Unknown to the Secretary, the Choctaws had calculated this move. By adding the chief provisions to their bill, they had a bargaining chip to pass a bill that went against the provisions of the Treaty of 1866. What the Secretary and many non-Choctaws did not realize is that the Choctaw Constitution already limited the office of chief to lineal descendants of the Choctaw and Chickasaw race–a wording vague enough to disqualify all Freedmen, including those of mixed heritage.
The surviving provision and constitutional amendment swiftly and decisively limited the political power and sustainability of the Freedmen civil rights movement more surely than any mere legislative enactment could. And even the protections ensured by the 1883 law, while equitable in wording, were not equal in their application.
When I first stumbled upon the mention of a Special Commissioner to the Freedmen in Angela Walton-Raji’s book “Black Indian Genealogy Research”, I had expected to find a man alone in his quest for justice against insurmountable odds. But what I was looking for was evidence of a man who existed only in my mind.
Genealogy and historical research simply brings into clear focus the triumphs and tragedies of our past. A man is just a man. All do some measure of evil and all do some measure of good–what we become is entirely up to ourselves. Some live to move the needle of progress forward while others live to set it back.
John Sanborn went on to have a successful career for another decade, but his friendship with James Harlan was never the same. Harlan had thought Sanborn an honorable man, a protector, and had been proven wrong.
Sanborn’s corruption would only come to light in 1874 when his greed was laid bare. He was indicted for fraud in a National Court. He had for the past several years, while under contract with the Department of the Treasury, extorted private businesses to the tune of $213,000, which is 5.5 million dollars in today’s money. Sanborn managed to avoid jail time, but his actions caused President Grant to pass the Anti-Moiety Acts–which would change the way tax money could be legally collected and by whom forever.

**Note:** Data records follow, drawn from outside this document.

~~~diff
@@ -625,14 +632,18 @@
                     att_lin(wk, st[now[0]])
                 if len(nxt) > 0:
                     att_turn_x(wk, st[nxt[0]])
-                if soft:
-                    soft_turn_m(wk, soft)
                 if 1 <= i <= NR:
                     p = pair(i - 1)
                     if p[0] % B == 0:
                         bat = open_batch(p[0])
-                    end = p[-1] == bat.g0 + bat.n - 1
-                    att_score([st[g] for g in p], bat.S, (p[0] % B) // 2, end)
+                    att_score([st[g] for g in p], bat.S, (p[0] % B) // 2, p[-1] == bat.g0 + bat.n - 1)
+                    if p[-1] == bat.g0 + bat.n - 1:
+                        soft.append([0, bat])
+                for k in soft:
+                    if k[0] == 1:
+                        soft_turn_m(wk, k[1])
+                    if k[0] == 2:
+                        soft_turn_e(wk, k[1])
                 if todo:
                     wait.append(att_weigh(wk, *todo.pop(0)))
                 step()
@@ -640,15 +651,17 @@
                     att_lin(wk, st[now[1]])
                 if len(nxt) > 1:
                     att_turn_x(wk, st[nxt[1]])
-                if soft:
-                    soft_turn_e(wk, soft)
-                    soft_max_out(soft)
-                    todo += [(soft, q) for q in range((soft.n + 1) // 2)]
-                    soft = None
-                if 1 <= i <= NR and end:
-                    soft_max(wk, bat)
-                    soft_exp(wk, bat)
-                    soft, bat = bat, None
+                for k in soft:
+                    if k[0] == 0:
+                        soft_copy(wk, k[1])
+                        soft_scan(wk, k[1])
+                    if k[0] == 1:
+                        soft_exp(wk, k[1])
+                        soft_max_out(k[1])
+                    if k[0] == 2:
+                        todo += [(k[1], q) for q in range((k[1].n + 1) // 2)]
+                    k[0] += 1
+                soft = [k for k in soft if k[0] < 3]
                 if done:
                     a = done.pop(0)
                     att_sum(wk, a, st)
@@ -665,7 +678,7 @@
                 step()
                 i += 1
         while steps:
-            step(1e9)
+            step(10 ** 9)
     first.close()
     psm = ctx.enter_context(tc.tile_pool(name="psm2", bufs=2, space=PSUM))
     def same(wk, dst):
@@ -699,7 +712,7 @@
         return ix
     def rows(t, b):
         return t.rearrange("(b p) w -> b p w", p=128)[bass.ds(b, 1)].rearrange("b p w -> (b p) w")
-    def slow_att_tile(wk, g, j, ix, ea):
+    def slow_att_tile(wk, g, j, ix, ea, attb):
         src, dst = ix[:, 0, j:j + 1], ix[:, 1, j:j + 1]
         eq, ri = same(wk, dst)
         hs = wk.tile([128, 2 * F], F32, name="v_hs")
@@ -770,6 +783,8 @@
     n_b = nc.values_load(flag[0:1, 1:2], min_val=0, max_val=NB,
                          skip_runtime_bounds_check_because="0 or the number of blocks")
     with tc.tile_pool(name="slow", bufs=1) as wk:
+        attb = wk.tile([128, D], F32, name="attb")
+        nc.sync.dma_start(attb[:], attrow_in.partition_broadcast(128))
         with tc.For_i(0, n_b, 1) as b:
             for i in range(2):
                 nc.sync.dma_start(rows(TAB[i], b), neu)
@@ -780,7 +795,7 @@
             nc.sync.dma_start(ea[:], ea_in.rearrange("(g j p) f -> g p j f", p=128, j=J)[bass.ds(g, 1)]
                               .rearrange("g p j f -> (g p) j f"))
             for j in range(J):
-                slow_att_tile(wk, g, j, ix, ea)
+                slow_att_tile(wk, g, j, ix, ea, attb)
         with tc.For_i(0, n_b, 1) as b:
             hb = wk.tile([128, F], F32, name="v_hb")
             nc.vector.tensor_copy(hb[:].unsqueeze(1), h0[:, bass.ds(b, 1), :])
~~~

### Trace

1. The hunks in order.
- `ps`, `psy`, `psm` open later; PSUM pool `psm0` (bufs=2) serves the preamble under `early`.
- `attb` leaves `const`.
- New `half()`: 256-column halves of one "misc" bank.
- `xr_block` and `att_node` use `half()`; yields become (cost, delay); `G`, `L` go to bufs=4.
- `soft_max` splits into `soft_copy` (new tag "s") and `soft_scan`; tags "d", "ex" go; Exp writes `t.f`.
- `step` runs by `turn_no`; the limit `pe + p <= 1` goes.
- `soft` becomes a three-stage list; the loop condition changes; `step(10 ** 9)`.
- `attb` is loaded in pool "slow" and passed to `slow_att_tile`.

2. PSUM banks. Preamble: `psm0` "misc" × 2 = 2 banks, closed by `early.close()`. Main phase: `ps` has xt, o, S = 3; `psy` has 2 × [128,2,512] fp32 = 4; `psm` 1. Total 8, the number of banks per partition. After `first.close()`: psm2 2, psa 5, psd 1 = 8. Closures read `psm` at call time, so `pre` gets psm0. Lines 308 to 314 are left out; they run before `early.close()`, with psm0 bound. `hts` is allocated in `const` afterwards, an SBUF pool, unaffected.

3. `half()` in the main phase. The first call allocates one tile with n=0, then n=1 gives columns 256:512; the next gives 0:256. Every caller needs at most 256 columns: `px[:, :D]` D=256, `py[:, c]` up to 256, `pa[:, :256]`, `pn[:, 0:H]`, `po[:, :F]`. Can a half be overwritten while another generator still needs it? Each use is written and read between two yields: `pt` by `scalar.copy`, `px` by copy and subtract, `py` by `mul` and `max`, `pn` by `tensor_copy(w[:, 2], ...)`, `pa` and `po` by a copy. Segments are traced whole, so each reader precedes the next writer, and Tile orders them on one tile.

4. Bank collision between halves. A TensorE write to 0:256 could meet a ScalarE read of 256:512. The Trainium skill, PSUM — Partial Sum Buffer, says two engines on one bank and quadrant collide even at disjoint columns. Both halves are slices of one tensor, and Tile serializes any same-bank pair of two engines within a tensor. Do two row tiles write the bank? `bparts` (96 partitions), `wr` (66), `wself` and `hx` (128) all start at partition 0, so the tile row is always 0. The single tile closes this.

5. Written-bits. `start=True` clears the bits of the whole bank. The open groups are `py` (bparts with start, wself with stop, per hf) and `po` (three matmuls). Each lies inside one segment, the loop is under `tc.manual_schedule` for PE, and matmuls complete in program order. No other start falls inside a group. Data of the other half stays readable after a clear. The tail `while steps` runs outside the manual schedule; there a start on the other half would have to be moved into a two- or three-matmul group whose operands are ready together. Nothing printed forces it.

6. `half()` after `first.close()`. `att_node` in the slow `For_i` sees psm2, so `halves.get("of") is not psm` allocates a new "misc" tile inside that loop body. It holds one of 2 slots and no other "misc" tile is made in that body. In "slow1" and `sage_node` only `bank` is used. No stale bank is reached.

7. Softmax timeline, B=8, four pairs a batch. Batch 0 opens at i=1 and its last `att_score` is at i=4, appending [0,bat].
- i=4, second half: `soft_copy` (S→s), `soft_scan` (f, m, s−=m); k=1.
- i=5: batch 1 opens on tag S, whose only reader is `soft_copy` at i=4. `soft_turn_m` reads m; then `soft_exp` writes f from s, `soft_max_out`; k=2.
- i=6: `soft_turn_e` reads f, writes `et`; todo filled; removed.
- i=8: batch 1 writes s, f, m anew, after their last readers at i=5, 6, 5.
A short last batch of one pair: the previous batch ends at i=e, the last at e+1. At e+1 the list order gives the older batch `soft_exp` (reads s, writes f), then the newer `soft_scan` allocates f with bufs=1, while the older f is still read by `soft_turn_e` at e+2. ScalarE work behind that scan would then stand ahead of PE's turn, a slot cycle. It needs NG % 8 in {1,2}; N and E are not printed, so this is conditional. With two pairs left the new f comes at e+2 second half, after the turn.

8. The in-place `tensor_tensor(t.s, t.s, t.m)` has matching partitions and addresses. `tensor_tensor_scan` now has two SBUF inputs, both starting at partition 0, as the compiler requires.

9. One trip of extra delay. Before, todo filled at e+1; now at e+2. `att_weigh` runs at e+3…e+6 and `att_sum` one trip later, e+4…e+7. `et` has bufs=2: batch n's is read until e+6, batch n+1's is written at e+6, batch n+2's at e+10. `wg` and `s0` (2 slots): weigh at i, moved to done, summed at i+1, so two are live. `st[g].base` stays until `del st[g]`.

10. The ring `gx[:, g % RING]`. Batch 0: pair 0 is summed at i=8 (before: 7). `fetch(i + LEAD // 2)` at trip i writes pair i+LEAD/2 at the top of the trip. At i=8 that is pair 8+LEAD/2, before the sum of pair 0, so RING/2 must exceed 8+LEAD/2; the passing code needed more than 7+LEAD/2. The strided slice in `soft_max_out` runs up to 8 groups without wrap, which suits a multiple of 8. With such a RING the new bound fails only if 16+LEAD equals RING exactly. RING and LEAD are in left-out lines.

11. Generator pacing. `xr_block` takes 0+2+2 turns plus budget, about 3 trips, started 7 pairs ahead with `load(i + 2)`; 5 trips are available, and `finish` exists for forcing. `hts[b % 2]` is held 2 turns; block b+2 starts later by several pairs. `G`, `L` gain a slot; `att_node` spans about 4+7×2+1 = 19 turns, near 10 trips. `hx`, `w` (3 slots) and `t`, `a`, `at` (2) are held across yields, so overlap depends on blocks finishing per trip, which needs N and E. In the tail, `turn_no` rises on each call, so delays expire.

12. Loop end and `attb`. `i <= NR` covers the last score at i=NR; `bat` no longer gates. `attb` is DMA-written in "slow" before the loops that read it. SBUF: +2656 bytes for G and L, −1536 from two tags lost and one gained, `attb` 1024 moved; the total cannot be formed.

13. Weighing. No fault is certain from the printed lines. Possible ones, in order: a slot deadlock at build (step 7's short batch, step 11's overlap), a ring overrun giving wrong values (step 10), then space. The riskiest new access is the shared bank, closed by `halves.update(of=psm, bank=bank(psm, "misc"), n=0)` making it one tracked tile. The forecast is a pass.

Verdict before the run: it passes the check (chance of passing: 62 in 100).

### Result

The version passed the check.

When I started my research, I was working backwards from a conception of a man I did not know. And just like Harlan, when I finally knew him, I did not like him.

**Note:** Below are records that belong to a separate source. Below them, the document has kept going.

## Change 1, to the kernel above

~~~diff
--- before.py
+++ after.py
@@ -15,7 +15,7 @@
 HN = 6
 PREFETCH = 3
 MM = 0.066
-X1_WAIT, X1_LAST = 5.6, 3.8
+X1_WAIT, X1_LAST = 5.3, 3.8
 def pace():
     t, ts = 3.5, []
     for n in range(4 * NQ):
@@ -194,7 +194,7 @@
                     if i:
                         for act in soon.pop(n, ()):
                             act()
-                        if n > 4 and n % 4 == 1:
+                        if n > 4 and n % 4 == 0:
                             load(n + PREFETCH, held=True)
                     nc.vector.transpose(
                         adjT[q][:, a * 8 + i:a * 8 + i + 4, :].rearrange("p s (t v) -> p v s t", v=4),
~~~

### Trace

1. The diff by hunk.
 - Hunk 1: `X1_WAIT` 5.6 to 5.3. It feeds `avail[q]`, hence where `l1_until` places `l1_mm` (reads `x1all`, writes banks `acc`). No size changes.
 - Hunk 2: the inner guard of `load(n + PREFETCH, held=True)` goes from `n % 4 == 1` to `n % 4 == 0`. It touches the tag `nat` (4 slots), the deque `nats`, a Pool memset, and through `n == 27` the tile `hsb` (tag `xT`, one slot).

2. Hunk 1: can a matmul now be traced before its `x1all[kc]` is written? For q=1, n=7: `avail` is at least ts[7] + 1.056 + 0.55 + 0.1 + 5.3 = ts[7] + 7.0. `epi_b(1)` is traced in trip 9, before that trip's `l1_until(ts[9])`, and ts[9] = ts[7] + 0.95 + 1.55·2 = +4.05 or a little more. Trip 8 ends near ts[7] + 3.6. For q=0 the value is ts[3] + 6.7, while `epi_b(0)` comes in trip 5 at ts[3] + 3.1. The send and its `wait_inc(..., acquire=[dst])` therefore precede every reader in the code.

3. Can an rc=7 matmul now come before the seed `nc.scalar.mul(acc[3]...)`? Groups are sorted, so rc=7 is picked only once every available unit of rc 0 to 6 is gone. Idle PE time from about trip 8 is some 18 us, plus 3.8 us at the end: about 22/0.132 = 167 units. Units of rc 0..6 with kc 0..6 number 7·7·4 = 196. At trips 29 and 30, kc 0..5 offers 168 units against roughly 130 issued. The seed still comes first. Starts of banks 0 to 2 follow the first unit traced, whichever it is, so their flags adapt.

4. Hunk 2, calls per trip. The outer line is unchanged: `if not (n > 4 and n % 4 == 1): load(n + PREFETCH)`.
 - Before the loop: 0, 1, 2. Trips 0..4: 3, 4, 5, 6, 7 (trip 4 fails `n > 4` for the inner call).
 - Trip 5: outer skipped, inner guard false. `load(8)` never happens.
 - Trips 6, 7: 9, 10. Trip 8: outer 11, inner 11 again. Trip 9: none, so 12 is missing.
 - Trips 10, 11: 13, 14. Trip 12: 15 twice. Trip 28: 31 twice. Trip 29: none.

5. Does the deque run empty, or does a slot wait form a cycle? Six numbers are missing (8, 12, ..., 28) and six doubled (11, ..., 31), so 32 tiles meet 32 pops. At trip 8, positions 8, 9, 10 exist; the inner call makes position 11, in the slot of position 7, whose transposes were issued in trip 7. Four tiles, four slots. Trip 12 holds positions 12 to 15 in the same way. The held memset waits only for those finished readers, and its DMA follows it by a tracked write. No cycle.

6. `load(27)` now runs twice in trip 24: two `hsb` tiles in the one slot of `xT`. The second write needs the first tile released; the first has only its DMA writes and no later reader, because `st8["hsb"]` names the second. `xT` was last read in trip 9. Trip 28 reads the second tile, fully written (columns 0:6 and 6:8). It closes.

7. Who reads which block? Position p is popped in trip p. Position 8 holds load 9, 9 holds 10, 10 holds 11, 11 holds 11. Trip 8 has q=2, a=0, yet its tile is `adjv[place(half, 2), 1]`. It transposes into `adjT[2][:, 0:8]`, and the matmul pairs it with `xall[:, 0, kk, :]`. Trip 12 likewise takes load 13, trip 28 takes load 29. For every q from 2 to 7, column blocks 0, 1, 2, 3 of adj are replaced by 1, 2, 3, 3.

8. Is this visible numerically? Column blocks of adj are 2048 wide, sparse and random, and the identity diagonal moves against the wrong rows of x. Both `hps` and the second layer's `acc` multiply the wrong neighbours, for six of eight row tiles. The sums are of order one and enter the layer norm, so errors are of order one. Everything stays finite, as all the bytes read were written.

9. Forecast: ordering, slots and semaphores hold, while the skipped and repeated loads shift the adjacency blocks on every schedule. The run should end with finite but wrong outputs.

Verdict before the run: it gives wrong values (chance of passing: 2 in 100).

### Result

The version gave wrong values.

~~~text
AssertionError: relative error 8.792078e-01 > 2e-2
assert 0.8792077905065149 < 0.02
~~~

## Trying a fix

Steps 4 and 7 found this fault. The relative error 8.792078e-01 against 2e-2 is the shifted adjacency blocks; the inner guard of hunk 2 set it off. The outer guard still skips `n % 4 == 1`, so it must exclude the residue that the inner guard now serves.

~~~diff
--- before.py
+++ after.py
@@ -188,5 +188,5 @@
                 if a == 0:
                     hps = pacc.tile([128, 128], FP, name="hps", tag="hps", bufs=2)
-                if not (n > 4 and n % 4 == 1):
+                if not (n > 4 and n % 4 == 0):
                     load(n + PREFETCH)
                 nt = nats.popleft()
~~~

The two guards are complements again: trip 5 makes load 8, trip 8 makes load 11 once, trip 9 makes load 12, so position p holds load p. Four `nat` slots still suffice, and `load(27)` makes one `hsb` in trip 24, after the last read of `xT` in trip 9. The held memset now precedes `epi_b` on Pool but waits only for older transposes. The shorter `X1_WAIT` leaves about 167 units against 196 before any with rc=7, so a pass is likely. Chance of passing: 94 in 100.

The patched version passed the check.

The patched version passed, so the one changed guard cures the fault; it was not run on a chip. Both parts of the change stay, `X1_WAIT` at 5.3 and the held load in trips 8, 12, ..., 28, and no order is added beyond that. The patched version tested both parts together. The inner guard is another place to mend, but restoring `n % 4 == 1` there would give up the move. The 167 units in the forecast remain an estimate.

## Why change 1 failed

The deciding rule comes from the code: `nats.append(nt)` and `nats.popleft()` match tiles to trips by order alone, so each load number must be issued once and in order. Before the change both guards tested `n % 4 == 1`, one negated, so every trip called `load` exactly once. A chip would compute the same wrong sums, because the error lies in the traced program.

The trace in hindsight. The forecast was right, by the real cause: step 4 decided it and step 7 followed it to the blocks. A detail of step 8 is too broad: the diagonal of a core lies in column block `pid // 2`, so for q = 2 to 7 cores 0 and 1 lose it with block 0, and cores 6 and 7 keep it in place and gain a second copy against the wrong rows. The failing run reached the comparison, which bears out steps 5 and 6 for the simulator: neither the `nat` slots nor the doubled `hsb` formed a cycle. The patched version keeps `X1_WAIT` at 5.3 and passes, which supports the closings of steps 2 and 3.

Modern Choctaw history refers to John Sanborn almost strictly in the context of his final letter–sometimes ignoring his first two reports entirely, and often postulating that he misrepresented what he initially reported. Angie Debo’s book the “The Rise and Fall of the Choctaw Republic” which is considered to be a core tenant and absolute authority on Choctaw history misrepresents the severity and truthfulness of his work, and willfully or through lack of knowledge does not make mention of contemporary reports that supported Sanborn’s claims.
She notes that “he must have been treated with the utmost consideration, for the tone of his official reports changed completely” but does not question why or how easy it may have been to buy General Sanborn–despite the news of his misdeeds having been public knowledge for almost ninety years.
It is hard to take in good faith Sanborn’s last report as it appears to be in his nature to be duplicitous. It is just as hard to take in good faith Choctaw Nation’s move to a wage-system—how authentic can such a system be when most the judges overseeing wage contracts were members of the Confederacy? How can the decision to hold off adoption possibly be in anything but bad faith when the Nations profited from holding the Freedmen in legal limbo?
A majority of the signers of the Treaty of 1866 were the same men who signed the Articles of the Confederacy. They were the same men whose personal wealth had been, almost certainly, contingent on the free labor provided by the humans they held in bondage. They were the same men who maintained power after emancipation and got to write the laws regulating the rights of Freedmen living in their Nation.
How could any of this be in good faith?